Reading IMDb

Sentiment Analysis and the Dataset

Sentiment Analysis Data

Sentiment analysis — predict positive/negative from a movie review. Classic text-classification benchmark; the hello-world for applying deep learning to NLP.

This chapter uses IMDb: 25k positive + 25k negative movie reviews, balanced. The next two decks build an RNN and a CNN classifier on top of this pipeline; the deck after fine-tunes BERT on it.

This deck is just the data plumbing.

from d2l import torch as d2l
import torch
from torch import nn
import os

Each review is a separate text file. Walk the directory, one folder per label:

d2l.DATA_HUB['aclImdb'] = (d2l.DATA_URL + 'aclImdb_v1.tar.gz', 
                          '01ada507287d82875905620988597833ad4e0903')

data_dir = d2l.download_extract('aclImdb', 'aclImdb')
def read_imdb(data_dir, is_train):
    """Read the IMDb review dataset text sequences and labels."""
    data, labels = [], []
    for label in ('pos', 'neg'):
        folder_name = os.path.join(data_dir, 'train' if is_train else 'test',
                                   label)
        for file in os.listdir(folder_name):
            with open(os.path.join(folder_name, file), 'rb') as f:
                review = f.read().decode('utf-8').replace('\n', '')
                data.append(review)
                labels.append(1 if label == 'pos' else 0)
    return data, labels

train_data = read_imdb(data_dir, is_train=True)
print('# training examples:', len(train_data[0]))
for x, y in zip(train_data[0][:3], train_data[1][:3]):
    print('label:', y, 'review:', x[:60])
# training examples: 25000
label: 1 review: Zentropa has much in common with The Third Man, another noir
label: 1 review: Zentropa is the most original movie I've seen in years.
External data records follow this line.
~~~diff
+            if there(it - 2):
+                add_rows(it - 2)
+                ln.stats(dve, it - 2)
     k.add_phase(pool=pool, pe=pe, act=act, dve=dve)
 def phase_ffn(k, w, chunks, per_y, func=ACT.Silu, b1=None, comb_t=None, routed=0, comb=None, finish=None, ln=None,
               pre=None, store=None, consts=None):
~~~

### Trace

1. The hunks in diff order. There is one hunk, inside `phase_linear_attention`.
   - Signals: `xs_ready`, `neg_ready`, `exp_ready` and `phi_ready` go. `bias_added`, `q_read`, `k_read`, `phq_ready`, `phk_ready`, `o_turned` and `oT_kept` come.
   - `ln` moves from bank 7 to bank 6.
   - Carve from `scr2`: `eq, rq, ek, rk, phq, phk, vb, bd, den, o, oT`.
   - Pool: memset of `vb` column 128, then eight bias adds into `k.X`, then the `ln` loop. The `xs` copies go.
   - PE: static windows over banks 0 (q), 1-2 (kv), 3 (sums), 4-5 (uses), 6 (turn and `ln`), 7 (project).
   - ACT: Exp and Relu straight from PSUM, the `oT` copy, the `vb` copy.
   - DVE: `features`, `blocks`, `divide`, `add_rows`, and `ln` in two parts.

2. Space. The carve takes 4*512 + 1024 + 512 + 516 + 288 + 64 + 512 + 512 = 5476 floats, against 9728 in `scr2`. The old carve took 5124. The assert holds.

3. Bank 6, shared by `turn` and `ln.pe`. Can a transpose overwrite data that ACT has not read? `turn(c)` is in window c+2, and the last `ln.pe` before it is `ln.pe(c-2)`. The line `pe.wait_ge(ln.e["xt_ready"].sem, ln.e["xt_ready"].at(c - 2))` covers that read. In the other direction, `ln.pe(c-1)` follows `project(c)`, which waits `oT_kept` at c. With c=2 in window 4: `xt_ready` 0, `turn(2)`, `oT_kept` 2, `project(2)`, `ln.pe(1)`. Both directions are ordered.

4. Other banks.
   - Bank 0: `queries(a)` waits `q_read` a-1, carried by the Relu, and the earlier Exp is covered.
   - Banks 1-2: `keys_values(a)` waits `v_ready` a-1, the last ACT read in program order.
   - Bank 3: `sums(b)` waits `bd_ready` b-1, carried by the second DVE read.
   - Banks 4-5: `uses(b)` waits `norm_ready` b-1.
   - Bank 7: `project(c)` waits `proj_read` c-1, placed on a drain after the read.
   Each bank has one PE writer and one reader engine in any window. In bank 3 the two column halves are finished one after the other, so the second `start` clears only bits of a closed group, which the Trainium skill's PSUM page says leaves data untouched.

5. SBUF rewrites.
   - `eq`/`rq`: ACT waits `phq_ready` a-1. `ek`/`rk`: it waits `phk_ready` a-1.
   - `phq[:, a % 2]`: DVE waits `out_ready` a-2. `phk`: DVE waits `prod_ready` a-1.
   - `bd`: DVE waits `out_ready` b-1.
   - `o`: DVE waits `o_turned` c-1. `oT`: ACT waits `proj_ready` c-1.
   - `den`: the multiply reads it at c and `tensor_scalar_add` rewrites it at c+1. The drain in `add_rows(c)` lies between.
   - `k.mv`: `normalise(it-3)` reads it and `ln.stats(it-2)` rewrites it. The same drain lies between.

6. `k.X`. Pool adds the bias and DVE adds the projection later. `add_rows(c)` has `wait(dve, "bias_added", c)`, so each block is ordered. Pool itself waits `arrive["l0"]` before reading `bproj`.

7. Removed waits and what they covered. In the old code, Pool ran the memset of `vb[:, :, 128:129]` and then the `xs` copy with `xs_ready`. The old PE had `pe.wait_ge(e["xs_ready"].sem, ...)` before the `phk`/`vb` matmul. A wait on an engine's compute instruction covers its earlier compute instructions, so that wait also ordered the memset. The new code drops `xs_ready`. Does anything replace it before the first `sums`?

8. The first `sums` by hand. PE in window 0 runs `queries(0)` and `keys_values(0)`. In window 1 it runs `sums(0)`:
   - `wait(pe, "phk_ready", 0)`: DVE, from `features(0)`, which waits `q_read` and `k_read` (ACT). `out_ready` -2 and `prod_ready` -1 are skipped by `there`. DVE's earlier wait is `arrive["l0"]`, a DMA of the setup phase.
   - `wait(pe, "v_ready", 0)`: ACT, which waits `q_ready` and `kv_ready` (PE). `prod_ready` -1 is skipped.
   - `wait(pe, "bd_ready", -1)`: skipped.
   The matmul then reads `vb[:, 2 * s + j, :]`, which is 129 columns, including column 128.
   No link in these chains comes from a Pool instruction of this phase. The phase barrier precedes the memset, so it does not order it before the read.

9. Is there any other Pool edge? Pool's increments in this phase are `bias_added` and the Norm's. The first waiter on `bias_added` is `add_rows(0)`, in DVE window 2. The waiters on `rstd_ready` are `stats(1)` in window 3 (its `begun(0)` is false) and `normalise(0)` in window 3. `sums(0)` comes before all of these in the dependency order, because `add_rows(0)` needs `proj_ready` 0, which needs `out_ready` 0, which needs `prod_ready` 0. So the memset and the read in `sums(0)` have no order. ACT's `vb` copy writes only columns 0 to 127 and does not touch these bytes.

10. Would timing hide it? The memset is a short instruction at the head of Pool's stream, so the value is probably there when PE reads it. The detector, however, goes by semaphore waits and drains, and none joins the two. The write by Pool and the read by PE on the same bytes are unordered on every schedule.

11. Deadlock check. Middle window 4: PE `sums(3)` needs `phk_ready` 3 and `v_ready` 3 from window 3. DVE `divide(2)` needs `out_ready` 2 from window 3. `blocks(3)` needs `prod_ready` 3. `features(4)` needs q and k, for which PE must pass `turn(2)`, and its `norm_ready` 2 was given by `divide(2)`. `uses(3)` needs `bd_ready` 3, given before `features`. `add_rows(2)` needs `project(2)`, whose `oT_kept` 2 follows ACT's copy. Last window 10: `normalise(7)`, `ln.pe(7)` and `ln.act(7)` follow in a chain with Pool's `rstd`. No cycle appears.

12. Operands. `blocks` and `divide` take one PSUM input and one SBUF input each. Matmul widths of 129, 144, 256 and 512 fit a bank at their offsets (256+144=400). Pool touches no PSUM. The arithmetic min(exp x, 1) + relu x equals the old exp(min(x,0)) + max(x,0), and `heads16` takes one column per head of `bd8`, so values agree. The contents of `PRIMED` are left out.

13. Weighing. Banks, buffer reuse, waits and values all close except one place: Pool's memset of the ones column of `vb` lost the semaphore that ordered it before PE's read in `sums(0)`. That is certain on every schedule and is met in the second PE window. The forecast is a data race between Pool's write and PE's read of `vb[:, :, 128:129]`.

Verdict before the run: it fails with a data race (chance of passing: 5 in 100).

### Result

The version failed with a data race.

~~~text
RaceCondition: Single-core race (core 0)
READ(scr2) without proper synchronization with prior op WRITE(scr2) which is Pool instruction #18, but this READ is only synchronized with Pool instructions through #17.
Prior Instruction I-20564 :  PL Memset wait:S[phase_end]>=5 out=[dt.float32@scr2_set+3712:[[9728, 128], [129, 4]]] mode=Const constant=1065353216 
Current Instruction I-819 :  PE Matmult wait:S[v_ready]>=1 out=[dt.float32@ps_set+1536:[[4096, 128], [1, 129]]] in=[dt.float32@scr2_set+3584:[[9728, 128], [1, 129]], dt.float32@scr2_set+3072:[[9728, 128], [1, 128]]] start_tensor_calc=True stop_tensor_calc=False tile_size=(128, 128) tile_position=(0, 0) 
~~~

If y
label: 1 review: Lars Von Trier is never backward in trying out new technique

Preprocessing

Tokenize words, build a vocabulary with frequency cutoff, truncate or pad each review to a fixed length:

train_tokens = d2l.tokenize(train_data[0], token='word')
vocab = d2l.Vocab(train_tokens, min_freq=5, reserved_tokens=['<pad>'])
d2l.set_figsize()
d2l.plt.xlabel('# tokens per review')
d2l.plt.ylabel('count')
d2l.plt.hist([len(line) for line in train_tokens], bins=range(0, 1000, 50));

num_steps = 500  # sequence length
train_features = d2l.tensor([d2l.truncate_pad(
    vocab[line], num_steps, vocab['<pad>']) for line in train_tokens])
print(train_features.shape)
torch.Size([25000, 500])

Data loaders

train_iter = d2l.load_array((train_features, torch.tensor(train_data[1])), 64)

for X, y in train_iter:
    print('X:', X.shape, ', y:', y.shape)
    break
print('# batches:', len(train_iter))
X: torch.Size([64, 500]) , y: torch.Size([64])
# batches: 391
def load_data_imdb(batch_size, num_steps=500):
    """Return data iterators and the vocabulary of the IMDb review dataset."""
    data_dir = d2l.download_extract('aclImdb', 'aclImdb')
    train_data = read_imdb(data_dir, True)
    test_data = read_imdb(data_dir, False)
    train_tokens = d2l.tokenize(train_data[0], token='word')
    test_tokens = d2l.tokenize(test_data[0], token='word')
    vocab = d2l.Vocab(train_tokens, min_freq=5)
    train_features = torch.tensor([d2l.truncate_pad(
        vocab[line], num_steps, vocab['<pad>']) for line in train_tokens])
    test_features = torch.tensor([d2l.truncate_pad(
        vocab[line], num_steps, vocab['<pad>']) for line in test_tokens])
    train_iter = d2l.load_array((train_features, torch.tensor(train_data[1])),
                                batch_size)
    test_iter = d2l.load_array((test_features, torch.tensor(test_data[1])),
                               batch_size,
                               is_train=False)
    return train_iter, test_iter, vocab

Recap

  • IMDb: 25k+25k movie reviews, binary sentiment.
  • Standard preprocessing: tokenize, build vocab, truncate/pad, batch.
  • Output: (token_ids, label) minibatches, ready for the RNN, CNN, and BERT classifiers in the next decks.